# WHAT TO DO
Please return every line from the entries that has the string "before" in it.

──────── DATA ────────

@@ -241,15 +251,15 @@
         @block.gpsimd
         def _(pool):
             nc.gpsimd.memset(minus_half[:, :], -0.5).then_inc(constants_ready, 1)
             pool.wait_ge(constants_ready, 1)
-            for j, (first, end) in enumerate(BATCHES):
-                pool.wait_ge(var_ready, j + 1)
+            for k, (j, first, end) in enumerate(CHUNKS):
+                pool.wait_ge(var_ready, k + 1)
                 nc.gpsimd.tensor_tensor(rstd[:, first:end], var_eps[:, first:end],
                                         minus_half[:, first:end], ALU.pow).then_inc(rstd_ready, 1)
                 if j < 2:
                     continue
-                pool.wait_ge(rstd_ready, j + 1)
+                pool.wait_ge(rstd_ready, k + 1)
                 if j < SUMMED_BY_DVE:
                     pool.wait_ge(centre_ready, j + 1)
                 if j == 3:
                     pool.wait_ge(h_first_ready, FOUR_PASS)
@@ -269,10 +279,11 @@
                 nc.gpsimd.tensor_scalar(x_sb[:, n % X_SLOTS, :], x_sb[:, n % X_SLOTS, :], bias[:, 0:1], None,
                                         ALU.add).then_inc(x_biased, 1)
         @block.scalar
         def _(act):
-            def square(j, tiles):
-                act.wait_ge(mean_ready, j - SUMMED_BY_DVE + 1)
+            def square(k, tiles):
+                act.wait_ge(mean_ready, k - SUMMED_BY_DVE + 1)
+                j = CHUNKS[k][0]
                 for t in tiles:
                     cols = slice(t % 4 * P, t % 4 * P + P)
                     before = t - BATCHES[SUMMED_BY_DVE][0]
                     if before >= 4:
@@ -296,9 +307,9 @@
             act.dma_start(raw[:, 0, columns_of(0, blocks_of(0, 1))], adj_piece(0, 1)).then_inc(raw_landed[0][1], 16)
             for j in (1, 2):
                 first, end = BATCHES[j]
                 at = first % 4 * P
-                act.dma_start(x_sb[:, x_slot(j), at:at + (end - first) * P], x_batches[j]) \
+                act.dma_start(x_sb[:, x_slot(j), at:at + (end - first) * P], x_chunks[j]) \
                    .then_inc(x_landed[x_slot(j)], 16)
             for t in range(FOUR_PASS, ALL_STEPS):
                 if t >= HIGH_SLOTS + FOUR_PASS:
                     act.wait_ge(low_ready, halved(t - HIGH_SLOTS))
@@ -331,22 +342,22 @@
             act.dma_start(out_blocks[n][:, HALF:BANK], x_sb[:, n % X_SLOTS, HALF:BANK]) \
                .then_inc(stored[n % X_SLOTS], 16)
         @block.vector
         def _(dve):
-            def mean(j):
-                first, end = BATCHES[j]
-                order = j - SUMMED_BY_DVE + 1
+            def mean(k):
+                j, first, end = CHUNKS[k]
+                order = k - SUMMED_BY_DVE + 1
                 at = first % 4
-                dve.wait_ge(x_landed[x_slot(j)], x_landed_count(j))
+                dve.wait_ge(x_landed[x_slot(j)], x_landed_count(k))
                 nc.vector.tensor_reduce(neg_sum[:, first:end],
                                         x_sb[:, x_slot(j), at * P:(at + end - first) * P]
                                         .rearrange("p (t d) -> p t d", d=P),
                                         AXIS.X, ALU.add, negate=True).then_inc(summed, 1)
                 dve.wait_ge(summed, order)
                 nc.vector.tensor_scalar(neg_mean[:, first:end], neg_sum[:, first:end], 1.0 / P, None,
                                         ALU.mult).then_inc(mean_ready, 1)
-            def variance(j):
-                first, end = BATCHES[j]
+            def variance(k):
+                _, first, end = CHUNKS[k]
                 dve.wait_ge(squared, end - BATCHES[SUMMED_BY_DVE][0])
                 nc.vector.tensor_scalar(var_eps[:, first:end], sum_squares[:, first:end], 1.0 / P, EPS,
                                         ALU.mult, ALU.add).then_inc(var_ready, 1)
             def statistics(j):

────────

# ANSWER BELOW
                     before = t - BATCHES[SUMMED_BY_DVE][0]
                     if before >= 4:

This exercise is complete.